[Opening SUPPLIED INFORMATION section]

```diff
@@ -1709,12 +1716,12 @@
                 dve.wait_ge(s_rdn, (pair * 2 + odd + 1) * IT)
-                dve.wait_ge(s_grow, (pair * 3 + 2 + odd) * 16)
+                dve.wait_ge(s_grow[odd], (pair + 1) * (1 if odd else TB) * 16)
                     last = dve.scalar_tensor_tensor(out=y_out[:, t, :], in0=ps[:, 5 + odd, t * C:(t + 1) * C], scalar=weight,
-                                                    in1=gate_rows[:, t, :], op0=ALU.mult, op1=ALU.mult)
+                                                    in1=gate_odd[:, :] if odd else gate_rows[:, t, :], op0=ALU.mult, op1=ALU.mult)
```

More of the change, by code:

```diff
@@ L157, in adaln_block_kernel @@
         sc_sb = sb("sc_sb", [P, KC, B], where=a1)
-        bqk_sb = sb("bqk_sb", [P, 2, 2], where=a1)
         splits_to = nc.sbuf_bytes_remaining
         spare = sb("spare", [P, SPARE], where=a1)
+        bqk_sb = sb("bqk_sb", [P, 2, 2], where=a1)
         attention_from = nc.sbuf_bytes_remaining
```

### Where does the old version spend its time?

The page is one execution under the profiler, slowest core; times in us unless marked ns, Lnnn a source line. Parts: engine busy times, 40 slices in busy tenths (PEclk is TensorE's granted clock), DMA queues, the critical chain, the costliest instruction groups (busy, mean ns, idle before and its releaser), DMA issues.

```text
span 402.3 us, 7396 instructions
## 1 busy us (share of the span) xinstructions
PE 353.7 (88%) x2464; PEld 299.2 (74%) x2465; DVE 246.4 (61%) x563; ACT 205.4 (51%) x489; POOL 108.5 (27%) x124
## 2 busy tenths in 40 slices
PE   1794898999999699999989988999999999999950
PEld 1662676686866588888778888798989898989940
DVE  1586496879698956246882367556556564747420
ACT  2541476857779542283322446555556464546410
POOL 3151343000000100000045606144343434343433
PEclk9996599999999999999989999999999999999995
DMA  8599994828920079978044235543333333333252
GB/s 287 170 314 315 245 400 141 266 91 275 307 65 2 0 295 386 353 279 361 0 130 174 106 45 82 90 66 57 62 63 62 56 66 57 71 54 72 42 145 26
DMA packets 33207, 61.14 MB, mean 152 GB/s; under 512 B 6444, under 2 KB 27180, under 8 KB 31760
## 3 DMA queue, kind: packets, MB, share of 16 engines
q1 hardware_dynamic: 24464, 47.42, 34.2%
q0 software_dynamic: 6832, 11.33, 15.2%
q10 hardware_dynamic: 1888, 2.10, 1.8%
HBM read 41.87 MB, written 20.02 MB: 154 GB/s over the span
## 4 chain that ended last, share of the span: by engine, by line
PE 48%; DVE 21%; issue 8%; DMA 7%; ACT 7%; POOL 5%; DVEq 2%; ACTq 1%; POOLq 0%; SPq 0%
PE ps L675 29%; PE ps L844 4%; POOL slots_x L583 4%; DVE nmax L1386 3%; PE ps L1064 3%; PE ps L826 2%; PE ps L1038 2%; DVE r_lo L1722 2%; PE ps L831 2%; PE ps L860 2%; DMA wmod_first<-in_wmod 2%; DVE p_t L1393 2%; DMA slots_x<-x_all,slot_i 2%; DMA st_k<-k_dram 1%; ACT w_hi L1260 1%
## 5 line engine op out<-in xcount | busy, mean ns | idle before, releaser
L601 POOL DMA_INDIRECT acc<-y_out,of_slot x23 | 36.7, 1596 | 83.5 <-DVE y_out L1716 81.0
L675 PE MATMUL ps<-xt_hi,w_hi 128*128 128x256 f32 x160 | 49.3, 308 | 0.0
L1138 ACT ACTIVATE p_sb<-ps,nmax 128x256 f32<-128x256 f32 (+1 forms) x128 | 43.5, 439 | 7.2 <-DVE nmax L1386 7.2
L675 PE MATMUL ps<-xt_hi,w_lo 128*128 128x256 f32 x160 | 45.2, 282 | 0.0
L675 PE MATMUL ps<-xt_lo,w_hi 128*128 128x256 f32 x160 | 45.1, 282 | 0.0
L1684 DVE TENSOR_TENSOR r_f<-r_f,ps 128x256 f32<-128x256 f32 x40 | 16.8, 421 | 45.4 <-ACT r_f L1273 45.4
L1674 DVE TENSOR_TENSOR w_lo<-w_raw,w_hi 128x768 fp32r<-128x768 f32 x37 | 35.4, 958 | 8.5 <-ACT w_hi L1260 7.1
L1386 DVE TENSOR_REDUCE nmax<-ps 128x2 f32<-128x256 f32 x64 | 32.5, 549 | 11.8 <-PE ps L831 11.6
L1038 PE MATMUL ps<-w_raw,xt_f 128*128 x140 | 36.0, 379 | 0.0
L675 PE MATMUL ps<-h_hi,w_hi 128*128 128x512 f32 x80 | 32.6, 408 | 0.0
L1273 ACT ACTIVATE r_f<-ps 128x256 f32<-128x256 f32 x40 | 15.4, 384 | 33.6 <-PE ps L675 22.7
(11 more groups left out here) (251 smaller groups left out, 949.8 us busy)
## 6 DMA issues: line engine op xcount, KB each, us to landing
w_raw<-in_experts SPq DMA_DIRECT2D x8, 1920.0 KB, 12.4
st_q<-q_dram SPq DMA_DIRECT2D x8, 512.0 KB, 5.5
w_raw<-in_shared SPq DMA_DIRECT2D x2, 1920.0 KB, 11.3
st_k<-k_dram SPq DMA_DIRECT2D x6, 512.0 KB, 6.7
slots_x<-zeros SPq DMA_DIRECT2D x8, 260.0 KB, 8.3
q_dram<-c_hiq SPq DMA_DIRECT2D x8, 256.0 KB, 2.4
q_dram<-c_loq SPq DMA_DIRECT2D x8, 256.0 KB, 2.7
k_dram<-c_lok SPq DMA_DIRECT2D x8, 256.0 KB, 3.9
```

[Closing SUPPLIED INFORMATION section]

--- WORK INSTRUCTION ---
Repeat back all entries verbatim.

--- ANSWER SPACE ---
```diff
@@ -1709,12 +1716,12 @@
                 dve.wait_ge(s_rdn, (pair * 2 + odd + 1) * IT)
-                dve.wait_ge(s_grow, (pair * 3 + 2 + odd) * 16)
+                dve.wait_ge(s_grow[odd], (pair + 1) * (1 if odd else TB) * 16)
                     last = dve.scalar_tensor_tensor(out=y_out[:, t, :], in0=ps[:, 5 + odd, t * C:(t + 1) * C], scalar=weight,
-                                                    in1=gate_rows[:, t, :], op0=ALU.mult, op1=ALU.mult)
+                                                    in1=gate_odd[:, :] if odd else gate_rows[:, t, :], op0=ALU.mult, op1=ALU.mult)
```

More of the change, by code:

```diff
@@ L157, in adaln_block_kernel @@
         sc_sb = sb("sc_sb", [P, KC, B], where=a1)
-        bqk_sb = sb("bqk_sb", [P, 2, 2], where=a1)
         splits_to = nc.sbuf_bytes_remaining
         spare = sb("spare", [P, SPARE], where=a1)
+        bqk_sb = sb("bqk_sb", [P, 2, 2], where=a1)
         attention_from = nc.sbuf_bytes_remaining
```

### Where does the old version spend its time?

The page is one execution under the profiler, slowest core; times in us unless marked ns, Lnnn a source line. Parts: engine busy times, 40 slices in busy tenths (PEclk is TensorE's granted clock), DMA queues, the critical chain, the costliest instruction groups (busy, mean ns, idle before and its releaser), DMA issues.

```text
span 402.3 us, 7396 instructions
## 1 busy us (share of the span) xinstructions
PE 353.7 (88%) x2464; PEld 299.2 (74%) x2465; DVE 246.4 (61%) x563; ACT 205.4 (51%) x489; POOL 108.5 (27%) x124
## 2 busy tenths in 40 slices
PE   1794898999999699999989988999999999999950
PEld 1662676686866588888778888798989898989940
DVE  1586496879698956246882367556556564747420
ACT  2541476857779542283322446555556464546410
POOL 3151343000000100000045606144343434343433
PEclk9996599999999999999989999999999999999995
DMA  8599994828920079978044235543333333333252
GB/s 287 170 314 315 245 400 141 266 91 275 307 65 2 0 295 386 353 279 361 0 130 174 106 45 82 90 66 57 62 63 62 56 66 57 71 54 72 42 145 26
DMA packets 33207, 61.14 MB, mean 152 GB/s; under 512 B 6444, under 2 KB 27180, under 8 KB 31760
## 3 DMA queue, kind: packets, MB, share of 16 engines
q1 hardware_dynamic: 24464, 47.42, 34.2%
q0 software_dynamic: 6832, 11.33, 15.2%
q10 hardware_dynamic: 1888, 2.10, 1.8%
HBM read 41.87 MB, written 20.02 MB: 154 GB/s over the span
## 4 chain that ended last, share of the span: by engine, by line
PE 48%; DVE 21%; issue 8%; DMA 7%; ACT 7%; POOL 5%; DVEq 2%; ACTq 1%; POOLq 0%; SPq 0%
PE ps L675 29%; PE ps L844 4%; POOL slots_x L583 4%; DVE nmax L1386 3%; PE ps L1064 3%; PE ps L826 2%; PE ps L1038 2%; DVE r_lo L1722 2%; PE ps L831 2%; PE ps L860 2%; DMA wmod_first<-in_wmod 2%; DVE p_t L1393 2%; DMA slots_x<-x_all,slot_i 2%; DMA st_k<-k_dram 1%; ACT w_hi L1260 1%
## 5 line engine op out<-in xcount | busy, mean ns | idle before, releaser
L601 POOL DMA_INDIRECT acc<-y_out,of_slot x23 | 36.7, 1596 | 83.5 <-DVE y_out L1716 81.0
L675 PE MATMUL ps<-xt_hi,w_hi 128*128 128x256 f32 x160 | 49.3, 308 | 0.0
L1138 ACT ACTIVATE p_sb<-ps,nmax 128x256 f32<-128x256 f32 (+1 forms) x128 | 43.5, 439 | 7.2 <-DVE nmax L1386 7.2
L675 PE MATMUL ps<-xt_hi,w_lo 128*128 128x256 f32 x160 | 45.2, 282 | 0.0
L675 PE MATMUL ps<-xt_lo,w_hi 128*128 128x256 f32 x160 | 45.1, 282 | 0.0
L1684 DVE TENSOR_TENSOR r_f<-r_f,ps 128x256 f32<-128x256 f32 x40 | 16.8, 421 | 45.4 <-ACT r_f L1273 45.4
L1674 DVE TENSOR_TENSOR w_lo<-w_raw,w_hi 128x768 fp32r<-128x768 f32 x37 | 35.4, 958 | 8.5 <-ACT w_hi L1260 7.1
L1386 DVE TENSOR_REDUCE nmax<-ps 128x2 f32<-128x256 f32 x64 | 32.5, 549 | 11.8 <-PE ps L831 11.6
L1038 PE MATMUL ps<-w_raw,xt_f 128*128 x140 | 36.0, 379 | 0.0
L675 PE MATMUL ps<-h_hi,w_hi 128*128 128x512 f32 x80 | 32.6, 408 | 0.0
L1273 ACT ACTIVATE r_f<-ps 128x256 f32<-128x256 f32 x40 | 15.4, 384 | 33.6 <-PE ps L675 22.7
(11 more groups left out here) (251 smaller groups left out, 949.8 us busy)
## 6 DMA issues: line engine op xcount, KB each, us to landing
w_raw<-in_experts SPq DMA_DIRECT2D x8, 1920.0 KB, 12.4
st_q<-q_dram SPq DMA_DIRECT2D x8, 512.0 KB, 5.5
w_raw<-in_shared SPq DMA_DIRECT2D x2, 1920.0 KB, 11.3
st_k<-k_dram SPq DMA_DIRECT2D x6, 512.0 KB, 6.7
slots_x<-zeros SPq DMA_DIRECT2D x8, 260.0 KB, 8.3
q_dram<-c_hiq SPq DMA_DIRECT2D x8, 256.0 KB, 2.4
q_dram<-c_loq SPq DMA_DIRECT2D x8, 256.0 KB, 2.7
k_dram<-c_lok SPq DMA_DIRECT2D x8, 256.0 KB, 3.9
```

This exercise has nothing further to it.